Items listed in a dataset
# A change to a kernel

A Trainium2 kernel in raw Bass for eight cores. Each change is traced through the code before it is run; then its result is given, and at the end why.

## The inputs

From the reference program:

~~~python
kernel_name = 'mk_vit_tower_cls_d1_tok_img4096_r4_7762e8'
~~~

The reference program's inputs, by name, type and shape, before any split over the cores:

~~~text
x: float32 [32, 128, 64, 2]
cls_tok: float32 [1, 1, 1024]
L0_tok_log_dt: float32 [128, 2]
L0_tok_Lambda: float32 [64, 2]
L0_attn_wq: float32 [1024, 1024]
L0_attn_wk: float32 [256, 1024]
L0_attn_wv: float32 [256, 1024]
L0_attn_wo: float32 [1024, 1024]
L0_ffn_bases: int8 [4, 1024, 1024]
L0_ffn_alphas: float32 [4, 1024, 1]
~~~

WHAT TO PRODUCE ▸ All records should be returned verbatim, none left out.

SOLUTION FOR THIS EXERCISE ▸
# A change to a kernel

A Trainium2 kernel in raw Bass for eight cores. Each change is traced through the code before it is run; then its result is given, and at the end why.

## The inputs

From the reference program:

~~~python
kernel_name = 'mk_vit_tower_cls_d1_tok_img4096_r4_7762e8'
~~~

The reference program's inputs, by name, type and shape, before any split over the cores:

~~~text
x: float32 [32, 128, 64, 2]
cls_tok: float32 [1, 1, 1024]
L0_tok_log_dt: float32 [128, 2]
L0_tok_Lambda: float32 [64, 2]
L0_attn_wq: float32 [1024, 1024]
L0_attn_wk: float32 [256, 1024]
L0_attn_wv: float32 [256, 1024]
L0_attn_wo: float32 [1024, 1024]
L0_ffn_bases: int8 [4, 1024, 1024]
L0_ffn_alphas: float32 [4, 1024, 1]
~~~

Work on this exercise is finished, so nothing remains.